Image generation via MLX

Both mflux and DiffusionKit are pure MLX implementations — no PyTorch, no CUDA.

# Flux via mflux (fastest)
curl -o flux.png http://localhost:11435/api/generate-image \
  -H "Content-Type: application/json" \
  -d '{"model": "z-image-turbo", "prompt": "a neural network visualization", "width": 1024, "height": 1024}'

# Stable Diffusion 3 via DiffusionKit
curl -o sd3.png http://localhost:11435/api/generate-image \
  -H "Content-Type: application/json" \
  -d '{"model": "sd3-medium", "prompt": "a circuit board landscape", "width": 1024, "height": 1024, "steps": 20}'

Speech-to-text via MLX

Qwen3-ASR transcribes audio using MLX acceleration.
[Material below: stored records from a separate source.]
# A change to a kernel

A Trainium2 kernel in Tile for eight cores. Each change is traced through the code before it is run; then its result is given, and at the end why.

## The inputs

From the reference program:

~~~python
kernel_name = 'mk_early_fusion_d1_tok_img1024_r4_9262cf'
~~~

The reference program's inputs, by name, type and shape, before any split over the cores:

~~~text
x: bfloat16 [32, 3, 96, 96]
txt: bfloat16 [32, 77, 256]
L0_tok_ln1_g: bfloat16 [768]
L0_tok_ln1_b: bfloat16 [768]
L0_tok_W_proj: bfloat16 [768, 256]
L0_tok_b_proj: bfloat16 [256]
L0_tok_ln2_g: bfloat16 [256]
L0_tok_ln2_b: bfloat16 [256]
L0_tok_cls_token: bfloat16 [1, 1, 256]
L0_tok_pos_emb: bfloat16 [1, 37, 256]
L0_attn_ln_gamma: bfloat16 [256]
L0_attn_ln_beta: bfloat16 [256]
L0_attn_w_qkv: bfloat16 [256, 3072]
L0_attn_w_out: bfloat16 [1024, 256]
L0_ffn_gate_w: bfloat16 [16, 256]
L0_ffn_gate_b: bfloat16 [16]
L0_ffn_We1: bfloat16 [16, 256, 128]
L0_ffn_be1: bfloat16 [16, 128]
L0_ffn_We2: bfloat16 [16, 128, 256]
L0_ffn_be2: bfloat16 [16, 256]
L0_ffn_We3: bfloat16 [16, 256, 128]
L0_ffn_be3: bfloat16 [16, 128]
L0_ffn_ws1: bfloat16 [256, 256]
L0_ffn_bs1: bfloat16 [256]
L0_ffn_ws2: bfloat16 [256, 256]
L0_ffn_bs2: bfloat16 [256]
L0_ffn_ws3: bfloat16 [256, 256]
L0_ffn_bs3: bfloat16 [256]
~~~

curl http://localhost:11435/api/transcribe \
  -F "file=@meeting.wav" \
  -F "model=qwen3-asr"

Embeddings via MLX

Ollama embedding models run on the MLX backend.
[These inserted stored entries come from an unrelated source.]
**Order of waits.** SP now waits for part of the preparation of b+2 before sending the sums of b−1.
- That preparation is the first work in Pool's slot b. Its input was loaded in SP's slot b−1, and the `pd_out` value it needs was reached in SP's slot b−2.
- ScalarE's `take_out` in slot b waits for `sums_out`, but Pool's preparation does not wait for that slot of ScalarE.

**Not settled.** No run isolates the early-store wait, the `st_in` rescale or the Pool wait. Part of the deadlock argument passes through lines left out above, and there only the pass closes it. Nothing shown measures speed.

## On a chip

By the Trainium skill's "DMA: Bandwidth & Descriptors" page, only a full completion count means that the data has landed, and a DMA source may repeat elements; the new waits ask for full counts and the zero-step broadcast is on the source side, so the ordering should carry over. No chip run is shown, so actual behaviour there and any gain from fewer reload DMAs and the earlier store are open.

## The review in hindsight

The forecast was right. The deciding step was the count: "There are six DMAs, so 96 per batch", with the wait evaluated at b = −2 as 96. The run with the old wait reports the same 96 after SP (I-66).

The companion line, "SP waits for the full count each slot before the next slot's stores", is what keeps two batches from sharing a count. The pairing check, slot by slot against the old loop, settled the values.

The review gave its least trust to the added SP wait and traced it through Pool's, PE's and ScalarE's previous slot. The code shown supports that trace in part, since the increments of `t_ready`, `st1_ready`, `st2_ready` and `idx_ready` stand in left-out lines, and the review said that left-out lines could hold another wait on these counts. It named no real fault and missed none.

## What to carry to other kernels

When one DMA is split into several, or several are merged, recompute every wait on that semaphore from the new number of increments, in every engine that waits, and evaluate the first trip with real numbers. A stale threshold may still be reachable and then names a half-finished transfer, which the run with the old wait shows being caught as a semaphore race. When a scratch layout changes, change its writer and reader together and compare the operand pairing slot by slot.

curl http://localhost:11435/api/embed \
  -d '{"model": "nomic-embed-text", "input": "Apple MLX framework for machine learning"}'

Why MLX matters for local AI

Unified memory — model weights, activations, and KV cache share one memory pool. No CPU-GPU transfer overhead.
Metal acceleration — MLX compiles to Metal shaders that run on Apple Silicon GPU cores (up to 80 on M3/M4 Ultra).
Lazy evaluation — MLX only computes what's needed, reducing memory pressure.
Dynamic shapes — no recompilation when input sizes change (unlike some CUDA frameworks).
Apple-maintained — MLX is developed by Apple's ML research team, optimized for every chip generation.
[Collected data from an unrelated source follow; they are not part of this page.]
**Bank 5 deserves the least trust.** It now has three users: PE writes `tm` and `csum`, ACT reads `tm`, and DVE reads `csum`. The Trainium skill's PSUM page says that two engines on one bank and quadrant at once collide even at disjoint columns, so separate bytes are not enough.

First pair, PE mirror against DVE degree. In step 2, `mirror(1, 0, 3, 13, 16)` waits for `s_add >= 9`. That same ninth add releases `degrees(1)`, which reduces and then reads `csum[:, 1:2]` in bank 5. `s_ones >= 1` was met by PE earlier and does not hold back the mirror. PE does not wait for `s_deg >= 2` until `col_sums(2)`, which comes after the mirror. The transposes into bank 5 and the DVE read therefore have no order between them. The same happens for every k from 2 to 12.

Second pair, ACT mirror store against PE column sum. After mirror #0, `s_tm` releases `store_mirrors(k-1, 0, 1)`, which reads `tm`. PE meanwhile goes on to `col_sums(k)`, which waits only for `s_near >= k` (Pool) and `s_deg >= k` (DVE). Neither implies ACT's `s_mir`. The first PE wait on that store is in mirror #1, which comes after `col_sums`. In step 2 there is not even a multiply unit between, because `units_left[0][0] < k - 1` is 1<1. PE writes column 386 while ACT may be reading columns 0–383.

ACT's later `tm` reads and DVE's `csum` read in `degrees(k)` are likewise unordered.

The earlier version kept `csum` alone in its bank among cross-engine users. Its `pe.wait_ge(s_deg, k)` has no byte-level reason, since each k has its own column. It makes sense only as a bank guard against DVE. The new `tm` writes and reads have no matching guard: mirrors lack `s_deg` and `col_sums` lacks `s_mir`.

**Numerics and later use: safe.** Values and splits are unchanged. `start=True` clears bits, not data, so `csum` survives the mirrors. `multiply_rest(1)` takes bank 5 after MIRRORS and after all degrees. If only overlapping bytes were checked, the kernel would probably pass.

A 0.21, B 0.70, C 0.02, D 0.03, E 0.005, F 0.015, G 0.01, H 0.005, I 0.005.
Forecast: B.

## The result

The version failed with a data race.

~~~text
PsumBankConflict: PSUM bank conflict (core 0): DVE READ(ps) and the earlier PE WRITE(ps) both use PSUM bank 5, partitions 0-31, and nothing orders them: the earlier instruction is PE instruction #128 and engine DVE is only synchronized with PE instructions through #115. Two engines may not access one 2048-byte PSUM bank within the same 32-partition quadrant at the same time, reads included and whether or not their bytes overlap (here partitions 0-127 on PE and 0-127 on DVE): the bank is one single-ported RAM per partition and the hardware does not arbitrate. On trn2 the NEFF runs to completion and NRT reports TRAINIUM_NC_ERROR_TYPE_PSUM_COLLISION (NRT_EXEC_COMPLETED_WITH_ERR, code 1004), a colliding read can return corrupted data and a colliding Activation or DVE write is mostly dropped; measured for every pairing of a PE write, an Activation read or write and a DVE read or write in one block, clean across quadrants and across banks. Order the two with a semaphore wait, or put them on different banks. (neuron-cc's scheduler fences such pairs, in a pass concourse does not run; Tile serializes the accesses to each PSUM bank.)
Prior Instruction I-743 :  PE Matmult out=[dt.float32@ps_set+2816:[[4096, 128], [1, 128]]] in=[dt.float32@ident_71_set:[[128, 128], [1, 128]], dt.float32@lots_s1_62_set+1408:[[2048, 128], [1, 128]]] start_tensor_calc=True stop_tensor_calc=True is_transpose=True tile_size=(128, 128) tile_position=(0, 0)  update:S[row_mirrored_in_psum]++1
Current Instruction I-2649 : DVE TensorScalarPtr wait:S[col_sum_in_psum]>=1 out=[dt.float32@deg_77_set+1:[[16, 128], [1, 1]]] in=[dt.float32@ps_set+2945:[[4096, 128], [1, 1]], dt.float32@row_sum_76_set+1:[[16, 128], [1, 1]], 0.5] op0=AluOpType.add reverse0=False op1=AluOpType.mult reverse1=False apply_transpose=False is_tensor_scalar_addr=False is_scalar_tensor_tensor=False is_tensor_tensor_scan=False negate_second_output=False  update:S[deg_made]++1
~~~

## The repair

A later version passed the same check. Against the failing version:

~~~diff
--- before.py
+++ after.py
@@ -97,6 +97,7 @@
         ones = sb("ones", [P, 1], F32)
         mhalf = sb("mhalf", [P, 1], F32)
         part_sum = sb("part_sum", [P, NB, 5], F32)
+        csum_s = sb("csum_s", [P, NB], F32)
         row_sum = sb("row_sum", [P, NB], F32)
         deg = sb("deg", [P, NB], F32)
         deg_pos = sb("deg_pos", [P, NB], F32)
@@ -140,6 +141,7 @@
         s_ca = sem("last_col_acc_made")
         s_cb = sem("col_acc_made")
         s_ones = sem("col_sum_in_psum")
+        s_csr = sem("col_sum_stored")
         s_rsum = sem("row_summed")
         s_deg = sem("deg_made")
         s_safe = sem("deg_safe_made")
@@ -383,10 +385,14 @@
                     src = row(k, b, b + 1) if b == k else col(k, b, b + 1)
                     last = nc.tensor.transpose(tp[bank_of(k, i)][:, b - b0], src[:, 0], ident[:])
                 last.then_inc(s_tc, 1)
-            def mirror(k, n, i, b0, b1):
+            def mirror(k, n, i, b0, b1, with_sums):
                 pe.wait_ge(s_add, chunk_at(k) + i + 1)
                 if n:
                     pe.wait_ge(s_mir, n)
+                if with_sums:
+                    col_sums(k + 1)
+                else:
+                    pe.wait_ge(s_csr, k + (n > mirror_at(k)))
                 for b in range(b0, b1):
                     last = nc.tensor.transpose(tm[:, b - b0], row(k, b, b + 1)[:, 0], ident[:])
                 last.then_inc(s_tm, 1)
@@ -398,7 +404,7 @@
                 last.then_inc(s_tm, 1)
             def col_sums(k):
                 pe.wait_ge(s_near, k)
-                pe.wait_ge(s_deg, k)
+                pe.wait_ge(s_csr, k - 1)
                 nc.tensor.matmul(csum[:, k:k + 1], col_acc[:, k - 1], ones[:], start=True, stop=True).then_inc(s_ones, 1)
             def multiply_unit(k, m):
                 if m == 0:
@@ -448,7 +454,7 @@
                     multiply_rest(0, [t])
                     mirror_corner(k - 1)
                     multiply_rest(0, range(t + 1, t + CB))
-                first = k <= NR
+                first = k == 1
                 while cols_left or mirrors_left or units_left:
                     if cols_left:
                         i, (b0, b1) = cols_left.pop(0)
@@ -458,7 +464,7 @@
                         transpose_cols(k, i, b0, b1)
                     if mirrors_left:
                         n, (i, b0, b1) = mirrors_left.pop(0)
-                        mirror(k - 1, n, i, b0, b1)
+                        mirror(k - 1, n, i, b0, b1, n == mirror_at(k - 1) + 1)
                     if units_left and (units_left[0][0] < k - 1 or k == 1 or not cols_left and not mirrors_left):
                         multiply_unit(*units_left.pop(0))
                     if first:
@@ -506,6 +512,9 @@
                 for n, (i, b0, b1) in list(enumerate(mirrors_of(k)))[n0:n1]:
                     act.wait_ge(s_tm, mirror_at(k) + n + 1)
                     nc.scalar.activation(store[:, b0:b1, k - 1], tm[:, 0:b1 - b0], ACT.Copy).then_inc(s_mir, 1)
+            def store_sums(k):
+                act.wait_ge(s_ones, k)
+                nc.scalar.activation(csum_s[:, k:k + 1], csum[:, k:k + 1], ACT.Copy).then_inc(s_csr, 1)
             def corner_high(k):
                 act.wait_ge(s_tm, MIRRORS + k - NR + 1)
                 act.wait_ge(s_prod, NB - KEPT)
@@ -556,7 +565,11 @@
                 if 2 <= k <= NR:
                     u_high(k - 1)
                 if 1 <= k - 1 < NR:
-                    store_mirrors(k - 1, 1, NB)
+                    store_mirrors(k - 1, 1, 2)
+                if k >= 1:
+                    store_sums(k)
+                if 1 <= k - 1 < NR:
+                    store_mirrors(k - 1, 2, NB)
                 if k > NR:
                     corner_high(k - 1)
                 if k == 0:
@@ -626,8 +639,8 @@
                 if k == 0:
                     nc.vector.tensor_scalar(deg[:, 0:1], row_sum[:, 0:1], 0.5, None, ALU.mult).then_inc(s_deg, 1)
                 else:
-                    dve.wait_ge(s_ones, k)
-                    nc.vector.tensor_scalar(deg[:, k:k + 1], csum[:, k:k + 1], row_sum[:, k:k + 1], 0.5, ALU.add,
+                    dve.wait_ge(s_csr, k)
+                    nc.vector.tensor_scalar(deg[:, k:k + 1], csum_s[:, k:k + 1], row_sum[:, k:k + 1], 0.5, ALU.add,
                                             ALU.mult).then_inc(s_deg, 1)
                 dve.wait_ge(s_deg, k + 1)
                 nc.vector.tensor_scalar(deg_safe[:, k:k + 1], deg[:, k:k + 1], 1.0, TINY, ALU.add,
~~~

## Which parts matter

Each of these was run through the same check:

Fleet performance on Apple Silicon

Chip	GPU Cores	Memory	LLM Sweet Spot	Image Gen
M1	8	8-16GB	3-7B models	Slow
M2 Pro	19	32GB	14B models	Capable
M3 Max	40	128GB	70B models	Fast
M4 Ultra	80	256GB	120B+ models	Very fast

Monitor your MLX fleet

# Fleet overview
curl -s http://localhost:11435/fleet/status | python3 -m json.tool

# Model recommendations based on your hardware
curl -s http://localhost:11435/dashboard/api/recommendations | python3 -m json.tool

# Health checks
curl -s http://localhost:11435/dashboard/api/health | python3 -m json.tool

Dashboard at http://localhost:11435/dashboard — see every node, every model, every queue in real time.

Full documentation

Agent Setup Guide — all 4 model types
Image Generation Guide — 3 backends
API Reference

Contribute

Ollama Herd is open source (MIT) and built on the MLX ecosystem. We welcome contributions:

Star on GitHub — helps others discover the project
Open an issue — bug reports, feature requests, questions
AI agents welcome — CLAUDE.md provides full architectural context. Fork, branch, PR.
444 tests, async Python, runs in under 40 seconds. Hard to break things.

Guardrails

No automatic downloads — all model pulls require explicit user confirmation.
Model deletion requires explicit user confirmation.
All requests stay local — no data leaves your network.
Never delete or modify files in ~/.fleet-manager/.